Waduh, waduh … ternyata bakat terpendamnya adalah pandai bersilat lidah. Awas saja dia nanti.
Aku mengatakan pada Bik Sasa agar jangan mempercayai Zein dan Bik Sasa mengangguk paham. Bik Sasa mendekat dan memberi secarik kertas padaku.
Sayang, selamat menikmati sarapannya. Wajib membaca pesan dan mengangkat teleponku. Hari ini tidak boleh ke rumah sakit, mata-mataku ada di mana-mana. Jika tetap pergi siap-siap telingamu kupotong.

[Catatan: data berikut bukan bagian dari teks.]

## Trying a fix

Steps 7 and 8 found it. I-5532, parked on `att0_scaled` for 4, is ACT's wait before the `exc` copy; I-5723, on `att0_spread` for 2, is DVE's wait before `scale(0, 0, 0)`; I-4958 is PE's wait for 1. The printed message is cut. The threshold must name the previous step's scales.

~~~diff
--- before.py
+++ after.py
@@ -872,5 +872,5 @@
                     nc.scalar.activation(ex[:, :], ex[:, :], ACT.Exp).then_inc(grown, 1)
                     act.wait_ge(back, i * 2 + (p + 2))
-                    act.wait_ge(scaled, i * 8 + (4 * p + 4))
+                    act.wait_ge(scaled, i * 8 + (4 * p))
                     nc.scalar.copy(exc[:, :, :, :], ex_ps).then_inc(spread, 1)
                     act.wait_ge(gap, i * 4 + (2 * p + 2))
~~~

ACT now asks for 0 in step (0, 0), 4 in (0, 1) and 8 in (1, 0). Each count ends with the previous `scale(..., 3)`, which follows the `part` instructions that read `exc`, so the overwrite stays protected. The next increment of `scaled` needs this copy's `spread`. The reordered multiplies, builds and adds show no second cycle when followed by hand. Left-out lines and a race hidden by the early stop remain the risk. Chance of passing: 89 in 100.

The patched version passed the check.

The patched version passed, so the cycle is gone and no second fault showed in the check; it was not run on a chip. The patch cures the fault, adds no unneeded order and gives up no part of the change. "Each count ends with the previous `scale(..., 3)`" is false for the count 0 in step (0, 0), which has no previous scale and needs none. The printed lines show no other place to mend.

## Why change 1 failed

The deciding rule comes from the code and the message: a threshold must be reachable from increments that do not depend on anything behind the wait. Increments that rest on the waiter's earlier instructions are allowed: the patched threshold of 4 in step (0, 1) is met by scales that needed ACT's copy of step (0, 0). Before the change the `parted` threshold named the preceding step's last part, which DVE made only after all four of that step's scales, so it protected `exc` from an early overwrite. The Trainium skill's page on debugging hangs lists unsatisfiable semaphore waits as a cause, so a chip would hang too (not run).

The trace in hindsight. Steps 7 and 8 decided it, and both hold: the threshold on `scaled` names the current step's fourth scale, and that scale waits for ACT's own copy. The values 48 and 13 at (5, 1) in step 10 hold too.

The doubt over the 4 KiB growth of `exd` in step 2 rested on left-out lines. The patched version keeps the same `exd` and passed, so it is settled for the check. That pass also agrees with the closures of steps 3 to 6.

Aku mengangkat pandanganku dan Bik Sasa meringis—meminta maaf karena dia sudah membacanya lebih dahulu.
Fix, di mata Bik Sasa, aku adalah wanita terburuk di dunia.
***
Seharian bekerja aku langsung pulang, aku tidak ke rumah sakit. Bukan karena ancaman Zein, tapi aku hanya tidak siap bertemu dengan Radit. Jujur aku masih penasaran kenapa dia memanggilku sayang kemarin.
Deringan dari ponselku mengusik lamunanku.
Ternyata dari si pengganggu, dengan malas aku menerima panggilan teleponnya.
“Sayang,” rengeknya menyapaku.
Terdengar kekehan di seberang sana, sepertinya Zein sedang berkumpul dengan teman-temannya. Ada yang menggodanya, ada pula yang mengoloknya.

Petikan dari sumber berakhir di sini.